- Born: Charles Lucas Anthony 11 December 1960
- Died: 15 July 1983 (aged 22) Meesalai, Sri Lanka
- Years active: –1983
- Organization: Liberation Tigers of Tamil Eelam

= Seelan =

Sri Lankan Tamil militant

Charles Lucas Anthony (சாள்ஸ் லூக்காஸ் அன்ரனி; 11 December 1960 – 15 July 1983), commonly known by the nom de guerre Seelan, was a Sri Lankan Tamil rebel and leading member of the Liberation Tigers of Tamil Eelam (LTTE), a separatist Tamil militant organisation in Sri Lanka.

==Early life and family==
Anthony was born on 11 December 1960. He was from Trincomalee in eastern Ceylon and a Roman Catholic. He was educated at Sri Koneswara Hindu College in Trincomalee. He is said to have participated in the burning of the Sri Lankan flag when it was hoisted at the school on republic day in 1972.

==LTTE==
Anthony was one of the founding members of the militant Liberation Tigers of Tamil Eelam (LTTE). He took on the nom de guerre "Seelan". Seelan was a close friend and confidante of LTTE leader V. Prabhakaran. Whilst Prabhakaran was in India, Seelan, together with Mahattaya and Ragu, were in charge of the LTTE in Sri Lanka. Later Seelan served as military chief of the LTTE. Seelan is credited with transforming the LTTE into the leading Tamil militant group.

The first attack on the army by Tamil militants took place on 15 October 1981 when the LTTE ambushed an army jeep on the KKS Road in Jaffna and Seelan shot dead two soldiers (H. G. W. Hewawasam and H. M. P. Thisera). Seelan is also believed to have been responsible for the shooting to death of Sivashanmugamoorthy (alias Sundaram), deputy leader of People's Liberation Organisation of Tamil Eelam and editor of the Puthiya Pathai (New Way) magazine, at the Chitra Press in Jaffna on 2 January 1982.

On 27 October 1982 Seelan led a group of LTTE cadres (Aruna, Bashir Kaka, Mahattaya, Pulendran, Raghu, Santhosam and Shankar) and attacked the police station in Chavakachcheri, killing three police officers (Kandiah, Karunanandan and Tilakaratne) and stealing a large amount of arms and ammunition. Seelan was seriously wounded after being shot in the knee. He was driven to the house of University of Jaffna lecturer M. Niththyanandan and his wife Nirmala in Jaffna for medical treatment. He was then moved to Tamil Nadu for further medical treatment and didn't return to Sri Lanka until February 1983. Niththyanandan and Nirmala were arrested on 18 November 1982.

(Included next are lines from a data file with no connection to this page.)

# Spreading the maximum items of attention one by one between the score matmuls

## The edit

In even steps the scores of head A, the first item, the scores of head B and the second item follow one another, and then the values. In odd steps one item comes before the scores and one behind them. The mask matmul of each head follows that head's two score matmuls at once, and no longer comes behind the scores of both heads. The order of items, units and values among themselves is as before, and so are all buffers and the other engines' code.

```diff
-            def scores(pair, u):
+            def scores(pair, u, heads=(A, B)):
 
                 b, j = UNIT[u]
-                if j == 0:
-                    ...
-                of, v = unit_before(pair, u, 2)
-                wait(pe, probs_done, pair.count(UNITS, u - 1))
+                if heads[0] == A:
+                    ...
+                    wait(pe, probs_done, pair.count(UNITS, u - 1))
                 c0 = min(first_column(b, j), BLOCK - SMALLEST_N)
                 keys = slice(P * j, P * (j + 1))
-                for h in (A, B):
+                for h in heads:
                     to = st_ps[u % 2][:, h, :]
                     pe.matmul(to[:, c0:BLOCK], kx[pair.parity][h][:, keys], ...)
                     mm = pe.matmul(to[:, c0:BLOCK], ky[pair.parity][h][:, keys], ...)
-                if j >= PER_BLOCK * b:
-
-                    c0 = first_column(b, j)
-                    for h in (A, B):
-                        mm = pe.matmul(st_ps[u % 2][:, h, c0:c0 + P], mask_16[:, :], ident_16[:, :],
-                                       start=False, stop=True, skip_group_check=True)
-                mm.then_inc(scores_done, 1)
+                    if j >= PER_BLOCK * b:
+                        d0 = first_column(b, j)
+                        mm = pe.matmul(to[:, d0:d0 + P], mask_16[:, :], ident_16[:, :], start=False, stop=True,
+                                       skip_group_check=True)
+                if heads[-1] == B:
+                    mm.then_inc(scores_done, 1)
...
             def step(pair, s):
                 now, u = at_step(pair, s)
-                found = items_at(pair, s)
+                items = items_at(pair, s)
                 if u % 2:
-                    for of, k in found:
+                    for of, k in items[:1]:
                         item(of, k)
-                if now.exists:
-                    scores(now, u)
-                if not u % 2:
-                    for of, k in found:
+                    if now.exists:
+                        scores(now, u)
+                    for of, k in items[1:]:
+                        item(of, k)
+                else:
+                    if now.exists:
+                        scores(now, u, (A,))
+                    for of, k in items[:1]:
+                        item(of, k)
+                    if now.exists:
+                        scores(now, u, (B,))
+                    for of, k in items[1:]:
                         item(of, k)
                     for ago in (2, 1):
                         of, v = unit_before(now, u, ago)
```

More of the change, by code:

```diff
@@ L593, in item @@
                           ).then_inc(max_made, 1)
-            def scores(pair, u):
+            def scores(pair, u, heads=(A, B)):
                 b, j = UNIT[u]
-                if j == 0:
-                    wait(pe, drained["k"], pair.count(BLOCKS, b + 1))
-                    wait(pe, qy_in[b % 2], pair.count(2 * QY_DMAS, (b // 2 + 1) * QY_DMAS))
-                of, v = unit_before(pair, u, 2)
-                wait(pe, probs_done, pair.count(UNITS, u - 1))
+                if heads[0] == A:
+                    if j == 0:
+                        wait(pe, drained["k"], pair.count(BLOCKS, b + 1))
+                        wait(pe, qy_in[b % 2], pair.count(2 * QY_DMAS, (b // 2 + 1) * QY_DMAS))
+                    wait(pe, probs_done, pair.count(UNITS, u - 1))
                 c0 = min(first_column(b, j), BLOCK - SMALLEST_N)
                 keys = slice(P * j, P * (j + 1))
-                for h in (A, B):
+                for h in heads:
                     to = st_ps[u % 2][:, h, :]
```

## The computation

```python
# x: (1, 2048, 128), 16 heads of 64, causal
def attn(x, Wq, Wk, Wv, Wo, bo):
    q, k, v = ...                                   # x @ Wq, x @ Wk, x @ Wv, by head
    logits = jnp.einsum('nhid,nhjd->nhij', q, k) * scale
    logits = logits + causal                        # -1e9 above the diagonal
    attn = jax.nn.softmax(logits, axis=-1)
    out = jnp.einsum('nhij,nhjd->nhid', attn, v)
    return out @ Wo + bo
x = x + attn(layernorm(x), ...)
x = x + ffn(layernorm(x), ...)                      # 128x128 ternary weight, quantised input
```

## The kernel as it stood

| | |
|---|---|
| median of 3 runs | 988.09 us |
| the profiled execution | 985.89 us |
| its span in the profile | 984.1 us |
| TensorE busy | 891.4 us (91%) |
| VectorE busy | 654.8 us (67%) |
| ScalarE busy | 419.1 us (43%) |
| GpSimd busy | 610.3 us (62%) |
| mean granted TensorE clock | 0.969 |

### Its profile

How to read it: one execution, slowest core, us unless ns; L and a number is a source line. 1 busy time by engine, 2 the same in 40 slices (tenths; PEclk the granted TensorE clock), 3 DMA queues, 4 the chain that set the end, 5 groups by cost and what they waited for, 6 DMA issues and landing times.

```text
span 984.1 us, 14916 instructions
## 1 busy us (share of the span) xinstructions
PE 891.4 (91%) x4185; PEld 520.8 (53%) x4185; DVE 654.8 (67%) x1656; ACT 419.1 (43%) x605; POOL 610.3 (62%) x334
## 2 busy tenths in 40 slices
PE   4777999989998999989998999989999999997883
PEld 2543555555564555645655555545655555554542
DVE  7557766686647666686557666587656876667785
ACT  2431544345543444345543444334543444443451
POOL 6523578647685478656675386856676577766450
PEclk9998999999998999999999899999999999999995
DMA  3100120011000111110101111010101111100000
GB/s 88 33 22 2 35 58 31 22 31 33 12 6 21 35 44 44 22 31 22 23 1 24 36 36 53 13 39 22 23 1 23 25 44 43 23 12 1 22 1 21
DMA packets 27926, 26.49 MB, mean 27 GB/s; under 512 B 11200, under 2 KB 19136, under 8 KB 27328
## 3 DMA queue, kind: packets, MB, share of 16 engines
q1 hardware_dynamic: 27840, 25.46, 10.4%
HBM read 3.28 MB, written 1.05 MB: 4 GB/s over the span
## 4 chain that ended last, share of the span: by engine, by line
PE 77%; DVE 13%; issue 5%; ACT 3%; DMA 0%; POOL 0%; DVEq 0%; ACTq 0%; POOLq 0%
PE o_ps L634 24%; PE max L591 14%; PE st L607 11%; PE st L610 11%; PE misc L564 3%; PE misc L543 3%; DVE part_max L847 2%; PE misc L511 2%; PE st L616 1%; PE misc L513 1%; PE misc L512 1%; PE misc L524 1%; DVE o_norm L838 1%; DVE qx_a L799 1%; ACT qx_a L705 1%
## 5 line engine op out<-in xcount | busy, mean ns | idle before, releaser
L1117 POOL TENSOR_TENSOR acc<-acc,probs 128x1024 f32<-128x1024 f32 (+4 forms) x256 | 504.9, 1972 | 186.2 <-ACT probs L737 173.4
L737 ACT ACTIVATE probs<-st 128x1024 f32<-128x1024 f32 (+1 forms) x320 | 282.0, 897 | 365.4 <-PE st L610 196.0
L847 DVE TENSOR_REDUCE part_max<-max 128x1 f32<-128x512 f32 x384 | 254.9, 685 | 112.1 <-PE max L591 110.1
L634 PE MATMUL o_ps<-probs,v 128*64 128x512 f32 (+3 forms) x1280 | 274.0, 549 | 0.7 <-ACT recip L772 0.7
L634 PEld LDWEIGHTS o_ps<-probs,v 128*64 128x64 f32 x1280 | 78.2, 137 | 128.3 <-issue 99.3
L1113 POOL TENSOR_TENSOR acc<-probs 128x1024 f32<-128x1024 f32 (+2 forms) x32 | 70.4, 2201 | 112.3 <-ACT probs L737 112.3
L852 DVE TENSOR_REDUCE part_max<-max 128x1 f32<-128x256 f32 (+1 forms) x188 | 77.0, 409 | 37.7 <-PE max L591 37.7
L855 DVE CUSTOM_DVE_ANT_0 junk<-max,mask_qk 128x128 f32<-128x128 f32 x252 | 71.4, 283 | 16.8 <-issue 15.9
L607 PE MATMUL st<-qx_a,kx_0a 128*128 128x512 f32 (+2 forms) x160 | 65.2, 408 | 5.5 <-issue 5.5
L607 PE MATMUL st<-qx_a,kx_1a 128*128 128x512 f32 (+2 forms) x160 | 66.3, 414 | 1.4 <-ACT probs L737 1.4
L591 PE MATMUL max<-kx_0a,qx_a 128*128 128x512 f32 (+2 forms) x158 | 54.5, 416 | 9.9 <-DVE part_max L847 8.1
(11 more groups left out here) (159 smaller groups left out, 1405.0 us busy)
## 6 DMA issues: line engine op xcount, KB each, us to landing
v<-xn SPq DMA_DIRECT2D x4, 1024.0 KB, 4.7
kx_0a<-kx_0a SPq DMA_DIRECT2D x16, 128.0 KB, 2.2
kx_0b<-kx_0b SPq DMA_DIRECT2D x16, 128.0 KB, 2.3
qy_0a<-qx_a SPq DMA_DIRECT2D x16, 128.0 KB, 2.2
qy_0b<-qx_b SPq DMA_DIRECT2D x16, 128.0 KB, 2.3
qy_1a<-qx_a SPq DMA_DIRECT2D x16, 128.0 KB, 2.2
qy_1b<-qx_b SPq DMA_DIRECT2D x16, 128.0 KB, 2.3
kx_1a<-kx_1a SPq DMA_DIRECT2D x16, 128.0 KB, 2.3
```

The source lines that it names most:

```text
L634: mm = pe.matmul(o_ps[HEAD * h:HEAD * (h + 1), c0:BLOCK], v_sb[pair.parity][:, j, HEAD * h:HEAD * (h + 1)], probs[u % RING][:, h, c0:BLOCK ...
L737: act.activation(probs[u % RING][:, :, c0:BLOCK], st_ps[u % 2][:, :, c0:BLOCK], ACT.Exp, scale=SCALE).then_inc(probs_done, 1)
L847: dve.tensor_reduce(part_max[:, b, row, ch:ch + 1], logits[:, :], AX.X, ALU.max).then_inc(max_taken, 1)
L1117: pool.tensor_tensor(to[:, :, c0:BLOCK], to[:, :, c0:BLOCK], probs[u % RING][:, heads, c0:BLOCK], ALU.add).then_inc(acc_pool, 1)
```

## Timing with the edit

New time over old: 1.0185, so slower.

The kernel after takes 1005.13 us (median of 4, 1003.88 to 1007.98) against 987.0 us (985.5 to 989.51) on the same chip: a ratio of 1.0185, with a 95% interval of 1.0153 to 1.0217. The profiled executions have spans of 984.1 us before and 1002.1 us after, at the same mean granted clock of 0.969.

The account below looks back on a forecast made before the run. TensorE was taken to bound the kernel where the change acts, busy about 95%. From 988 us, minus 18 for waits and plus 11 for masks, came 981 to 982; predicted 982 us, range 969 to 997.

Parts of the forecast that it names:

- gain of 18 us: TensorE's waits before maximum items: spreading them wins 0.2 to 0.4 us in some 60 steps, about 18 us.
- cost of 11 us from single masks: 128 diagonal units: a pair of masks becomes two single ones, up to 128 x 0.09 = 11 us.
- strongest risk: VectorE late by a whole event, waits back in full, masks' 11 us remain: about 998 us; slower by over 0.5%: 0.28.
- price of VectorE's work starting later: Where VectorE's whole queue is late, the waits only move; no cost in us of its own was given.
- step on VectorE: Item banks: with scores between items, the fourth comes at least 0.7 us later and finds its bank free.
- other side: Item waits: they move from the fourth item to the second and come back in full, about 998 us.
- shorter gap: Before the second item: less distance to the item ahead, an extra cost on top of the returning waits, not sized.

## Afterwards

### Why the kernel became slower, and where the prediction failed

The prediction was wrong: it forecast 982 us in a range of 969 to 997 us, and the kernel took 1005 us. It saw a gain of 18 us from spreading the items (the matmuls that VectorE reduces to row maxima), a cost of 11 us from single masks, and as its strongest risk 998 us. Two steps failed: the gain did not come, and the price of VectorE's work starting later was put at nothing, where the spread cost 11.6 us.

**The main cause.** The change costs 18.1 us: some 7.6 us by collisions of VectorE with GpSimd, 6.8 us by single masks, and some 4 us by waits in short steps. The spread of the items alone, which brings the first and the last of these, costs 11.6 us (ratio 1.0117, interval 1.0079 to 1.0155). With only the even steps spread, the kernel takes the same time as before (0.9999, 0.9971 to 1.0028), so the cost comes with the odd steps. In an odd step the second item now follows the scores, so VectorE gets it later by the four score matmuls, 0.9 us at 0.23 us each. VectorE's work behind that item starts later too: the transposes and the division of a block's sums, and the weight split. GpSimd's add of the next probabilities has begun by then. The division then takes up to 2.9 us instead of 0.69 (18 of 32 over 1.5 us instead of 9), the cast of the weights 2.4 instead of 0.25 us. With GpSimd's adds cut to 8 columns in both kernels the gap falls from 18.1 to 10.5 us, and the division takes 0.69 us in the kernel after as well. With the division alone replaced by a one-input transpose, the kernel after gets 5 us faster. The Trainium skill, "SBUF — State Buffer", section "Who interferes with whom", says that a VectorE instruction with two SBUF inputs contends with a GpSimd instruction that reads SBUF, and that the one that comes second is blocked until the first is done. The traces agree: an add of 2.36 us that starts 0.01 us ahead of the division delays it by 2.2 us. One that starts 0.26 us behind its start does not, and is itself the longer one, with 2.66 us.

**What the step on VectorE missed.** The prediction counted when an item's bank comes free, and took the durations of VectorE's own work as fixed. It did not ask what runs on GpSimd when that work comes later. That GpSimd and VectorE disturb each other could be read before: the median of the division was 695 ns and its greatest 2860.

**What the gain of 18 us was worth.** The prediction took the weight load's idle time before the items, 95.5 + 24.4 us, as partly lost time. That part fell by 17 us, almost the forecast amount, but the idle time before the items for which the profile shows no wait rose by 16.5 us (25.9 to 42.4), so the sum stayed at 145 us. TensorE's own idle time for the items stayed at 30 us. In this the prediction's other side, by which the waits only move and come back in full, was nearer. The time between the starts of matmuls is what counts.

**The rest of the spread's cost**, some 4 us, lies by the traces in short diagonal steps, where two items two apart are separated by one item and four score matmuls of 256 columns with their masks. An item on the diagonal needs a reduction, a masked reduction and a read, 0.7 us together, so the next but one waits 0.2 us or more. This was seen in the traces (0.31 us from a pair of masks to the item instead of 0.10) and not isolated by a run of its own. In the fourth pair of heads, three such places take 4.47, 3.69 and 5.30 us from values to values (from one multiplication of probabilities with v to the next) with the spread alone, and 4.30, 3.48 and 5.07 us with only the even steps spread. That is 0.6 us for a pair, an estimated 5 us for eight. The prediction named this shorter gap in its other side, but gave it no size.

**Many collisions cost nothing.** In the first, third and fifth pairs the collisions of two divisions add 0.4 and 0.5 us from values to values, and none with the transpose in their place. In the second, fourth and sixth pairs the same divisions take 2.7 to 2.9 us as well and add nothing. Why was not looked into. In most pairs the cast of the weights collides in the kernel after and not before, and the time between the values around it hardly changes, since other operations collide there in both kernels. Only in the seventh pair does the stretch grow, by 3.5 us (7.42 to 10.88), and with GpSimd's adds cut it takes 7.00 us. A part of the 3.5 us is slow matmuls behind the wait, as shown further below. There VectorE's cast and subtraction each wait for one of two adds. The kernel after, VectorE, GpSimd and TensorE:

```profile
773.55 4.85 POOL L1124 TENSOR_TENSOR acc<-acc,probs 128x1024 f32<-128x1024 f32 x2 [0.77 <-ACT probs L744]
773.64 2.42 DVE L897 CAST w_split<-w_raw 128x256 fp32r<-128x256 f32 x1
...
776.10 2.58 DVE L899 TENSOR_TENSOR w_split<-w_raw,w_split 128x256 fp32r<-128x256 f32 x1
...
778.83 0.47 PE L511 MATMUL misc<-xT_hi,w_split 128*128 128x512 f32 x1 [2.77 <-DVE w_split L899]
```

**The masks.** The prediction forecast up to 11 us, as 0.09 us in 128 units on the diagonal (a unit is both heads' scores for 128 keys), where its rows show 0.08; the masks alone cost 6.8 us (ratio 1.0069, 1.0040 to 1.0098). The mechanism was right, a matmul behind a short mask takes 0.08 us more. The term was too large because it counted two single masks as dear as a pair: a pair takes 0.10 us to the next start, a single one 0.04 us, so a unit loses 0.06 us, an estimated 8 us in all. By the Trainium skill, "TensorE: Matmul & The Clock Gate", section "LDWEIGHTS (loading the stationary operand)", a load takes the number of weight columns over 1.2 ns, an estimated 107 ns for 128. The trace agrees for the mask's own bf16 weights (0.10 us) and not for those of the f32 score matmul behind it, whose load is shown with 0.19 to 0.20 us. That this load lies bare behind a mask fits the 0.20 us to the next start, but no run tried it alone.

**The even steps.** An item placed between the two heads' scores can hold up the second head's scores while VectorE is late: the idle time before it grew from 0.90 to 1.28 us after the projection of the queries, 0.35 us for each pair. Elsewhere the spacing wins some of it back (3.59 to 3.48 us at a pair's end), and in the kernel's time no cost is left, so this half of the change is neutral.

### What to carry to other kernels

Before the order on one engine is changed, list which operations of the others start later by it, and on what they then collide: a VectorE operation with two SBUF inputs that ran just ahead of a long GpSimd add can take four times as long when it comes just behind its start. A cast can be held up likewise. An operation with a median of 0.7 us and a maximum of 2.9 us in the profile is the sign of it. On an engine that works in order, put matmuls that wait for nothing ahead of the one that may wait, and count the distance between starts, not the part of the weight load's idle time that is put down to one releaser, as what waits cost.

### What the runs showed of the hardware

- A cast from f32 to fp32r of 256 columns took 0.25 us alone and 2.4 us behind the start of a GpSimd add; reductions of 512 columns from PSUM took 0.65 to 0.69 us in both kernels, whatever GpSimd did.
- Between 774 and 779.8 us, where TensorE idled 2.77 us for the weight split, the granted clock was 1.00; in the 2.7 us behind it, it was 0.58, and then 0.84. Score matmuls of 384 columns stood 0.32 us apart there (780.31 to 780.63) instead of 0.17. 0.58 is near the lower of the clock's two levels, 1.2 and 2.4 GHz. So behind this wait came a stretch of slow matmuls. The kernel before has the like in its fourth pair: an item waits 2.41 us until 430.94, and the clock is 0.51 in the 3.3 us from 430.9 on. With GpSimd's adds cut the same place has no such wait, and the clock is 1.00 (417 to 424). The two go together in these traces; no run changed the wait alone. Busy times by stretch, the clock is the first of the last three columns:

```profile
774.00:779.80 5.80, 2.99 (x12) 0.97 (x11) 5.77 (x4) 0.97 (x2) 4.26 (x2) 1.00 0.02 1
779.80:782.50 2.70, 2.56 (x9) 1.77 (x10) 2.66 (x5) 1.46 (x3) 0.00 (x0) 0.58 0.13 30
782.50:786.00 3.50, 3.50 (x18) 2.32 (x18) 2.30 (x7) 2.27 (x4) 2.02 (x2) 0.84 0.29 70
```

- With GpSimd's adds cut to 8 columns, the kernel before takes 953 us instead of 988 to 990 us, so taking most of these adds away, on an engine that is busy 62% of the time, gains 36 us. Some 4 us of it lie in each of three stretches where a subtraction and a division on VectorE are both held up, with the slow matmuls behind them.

On 6 July 1983 a group of LTTE cadres, including Seelan and Sellakili (Sathasivam Chelvanayakam), stole five exploders from Kankesanthurai Cement Factory. Brigadier J. G. Balthazar, the commander of the Sri Lankan security forces in the north, received a tip-off from a police officer on 15 July 1983 that Seelan, the most wanted Tamil militant after Prabhakaran, was operating from a house in a coconut grove at Meesalai near Chavakachcheri. As the army arrived at the house that evening, Seelan and three other LTTE cadres (Anand, Aruna and Ganesh) fled on bicycles. As the soldiers pursued the LTTE cadres and opened fire, Seelan, who was handicapped by the injuries sustained at Chavakachcheri police station, abandoned his bicycle and ran through a paddy field. The soldiers continued the pursuit and kept firing, killing Anand and injuring Seelan in the knee. As Aruna went to help Seelan, who was struggling to keep up, Seelan asked Aruna to shoot him and escape. Aruna protested but Seelan ordered him to shoot. Aruna placed the barrel of his rifle on Seelan's forehead and shot him dead before escaping in a hijacked car.

The LTTE ambush of the Four Four Bravo military patrol on 23 July 1983 which killed 15 soldiers and several LTTE members is believed to have been revenge for Seelan's death.

The Charles Anthony Brigade was named after Seelan. Prabhakaran's eldest son Charles Anthony was also named after Seelan. A memorial to Seelan and a children's park named after Seelan were built at Meesalai-Allarai. After the Sri Lankan military re-captured the Thenmarachchi region in 1995 they destroyed the memorial and children's park. The memorial was re-built in 2003 during the Norwegian mediated Cease Fire Agreement.